Source data
::::::::::
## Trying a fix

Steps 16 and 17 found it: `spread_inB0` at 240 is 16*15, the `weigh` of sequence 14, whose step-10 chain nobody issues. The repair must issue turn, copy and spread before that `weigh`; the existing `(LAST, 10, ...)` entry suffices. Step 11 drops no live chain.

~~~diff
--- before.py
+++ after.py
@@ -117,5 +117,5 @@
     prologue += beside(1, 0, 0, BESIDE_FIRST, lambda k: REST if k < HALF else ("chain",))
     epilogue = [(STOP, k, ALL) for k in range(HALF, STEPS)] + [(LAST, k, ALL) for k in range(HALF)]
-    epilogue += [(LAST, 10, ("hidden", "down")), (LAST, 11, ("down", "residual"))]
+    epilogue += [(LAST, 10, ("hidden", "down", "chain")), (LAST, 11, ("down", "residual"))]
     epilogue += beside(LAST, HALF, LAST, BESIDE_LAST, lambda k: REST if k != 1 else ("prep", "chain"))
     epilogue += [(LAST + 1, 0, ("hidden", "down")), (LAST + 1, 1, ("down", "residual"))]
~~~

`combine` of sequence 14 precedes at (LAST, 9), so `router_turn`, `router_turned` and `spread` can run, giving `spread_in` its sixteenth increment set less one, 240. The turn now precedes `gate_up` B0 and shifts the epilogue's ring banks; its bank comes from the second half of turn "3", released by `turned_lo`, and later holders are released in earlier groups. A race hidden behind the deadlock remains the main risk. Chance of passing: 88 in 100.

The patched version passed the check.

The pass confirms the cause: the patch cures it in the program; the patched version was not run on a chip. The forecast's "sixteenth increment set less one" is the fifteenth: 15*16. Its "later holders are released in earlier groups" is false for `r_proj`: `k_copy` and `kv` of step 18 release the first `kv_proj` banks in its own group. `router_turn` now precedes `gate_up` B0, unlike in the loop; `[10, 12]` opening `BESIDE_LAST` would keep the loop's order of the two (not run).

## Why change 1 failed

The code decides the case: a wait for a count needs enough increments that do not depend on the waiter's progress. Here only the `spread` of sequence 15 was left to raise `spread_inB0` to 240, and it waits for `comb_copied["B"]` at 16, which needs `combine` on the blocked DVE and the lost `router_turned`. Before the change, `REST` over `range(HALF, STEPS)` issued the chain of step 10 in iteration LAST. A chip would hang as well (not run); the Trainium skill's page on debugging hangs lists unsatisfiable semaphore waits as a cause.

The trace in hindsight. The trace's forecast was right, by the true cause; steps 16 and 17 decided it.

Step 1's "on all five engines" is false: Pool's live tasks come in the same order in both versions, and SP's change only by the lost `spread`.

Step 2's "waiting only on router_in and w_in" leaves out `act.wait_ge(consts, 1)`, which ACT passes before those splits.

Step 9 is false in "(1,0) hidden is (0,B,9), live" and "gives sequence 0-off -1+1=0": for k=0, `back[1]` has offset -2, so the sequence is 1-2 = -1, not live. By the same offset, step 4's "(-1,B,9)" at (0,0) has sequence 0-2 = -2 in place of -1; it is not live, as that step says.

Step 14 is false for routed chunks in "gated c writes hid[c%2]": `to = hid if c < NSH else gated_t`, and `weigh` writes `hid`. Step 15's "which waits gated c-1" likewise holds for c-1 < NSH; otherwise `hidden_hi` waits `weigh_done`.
::::::::::
#### How to complete this task:
What is needed here is an exact transcription of the records above.

#### Solution to the exercise:
## Trying a fix

Steps 16 and 17 found it: `spread_inB0` at 240 is 16*15, the `weigh` of sequence 14, whose step-10 chain nobody issues. The repair must issue turn, copy and spread before that `weigh`; the existing `(LAST, 10, ...)` entry suffices. Step 11 drops no live chain.

~~~diff
--- before.py
+++ after.py
@@ -117,5 +117,5 @@
     prologue += beside(1, 0, 0, BESIDE_FIRST, lambda k: REST if k < HALF else ("chain",))
     epilogue = [(STOP, k, ALL) for k in range(HALF, STEPS)] + [(LAST, k, ALL) for k in range(HALF)]
-    epilogue += [(LAST, 10, ("hidden", "down")), (LAST, 11, ("down", "residual"))]
+    epilogue += [(LAST, 10, ("hidden", "down", "chain")), (LAST, 11, ("down", "residual"))]
     epilogue += beside(LAST, HALF, LAST, BESIDE_LAST, lambda k: REST if k != 1 else ("prep", "chain"))
     epilogue += [(LAST + 1, 0, ("hidden", "down")), (LAST + 1, 1, ("down", "residual"))]
~~~

`combine` of sequence 14 precedes at (LAST, 9), so `router_turn`, `router_turned` and `spread` can run, giving `spread_in` its sixteenth increment set less one, 240. The turn now precedes `gate_up` B0 and shifts the epilogue's ring banks; its bank comes from the second half of turn "3", released by `turned_lo`, and later holders are released in earlier groups. A race hidden behind the deadlock remains the main risk. Chance of passing: 88 in 100.

The patched version passed the check.

The pass confirms the cause: the patch cures it in the program; the patched version was not run on a chip. The forecast's "sixteenth increment set less one" is the fifteenth: 15*16. Its "later holders are released in earlier groups" is false for `r_proj`: `k_copy` and `kv` of step 18 release the first `kv_proj` banks in its own group. `router_turn` now precedes `gate_up` B0, unlike in the loop; `[10, 12]` opening `BESIDE_LAST` would keep the loop's order of the two (not run).

## Why change 1 failed

The code decides the case: a wait for a count needs enough increments that do not depend on the waiter's progress. Here only the `spread` of sequence 15 was left to raise `spread_inB0` to 240, and it waits for `comb_copied["B"]` at 16, which needs `combine` on the blocked DVE and the lost `router_turned`. Before the change, `REST` over `range(HALF, STEPS)` issued the chain of step 10 in iteration LAST. A chip would hang as well (not run); the Trainium skill's page on debugging hangs lists unsatisfiable semaphore waits as a cause.

The trace in hindsight. The trace's forecast was right, by the true cause; steps 16 and 17 decided it.

Step 1's "on all five engines" is false: Pool's live tasks come in the same order in both versions, and SP's change only by the lost `spread`.

Step 2's "waiting only on router_in and w_in" leaves out `act.wait_ge(consts, 1)`, which ACT passes before those splits.

Step 9 is false in "(1,0) hidden is (0,B,9), live" and "gives sequence 0-off -1+1=0": for k=0, `back[1]` has offset -2, so the sequence is 1-2 = -1, not live. By the same offset, step 4's "(-1,B,9)" at (0,0) has sequence 0-2 = -2 in place of -1; it is not live, as that step says.

Step 14 is false for routed chunks in "gated c writes hid[c%2]": `to = hid if c < NSH else gated_t`, and `weigh` writes `hid`. Step 15's "which waits gated c-1" likewise holds for c-1 < NSH; otherwise `hidden_hi` waits `weigh_done`.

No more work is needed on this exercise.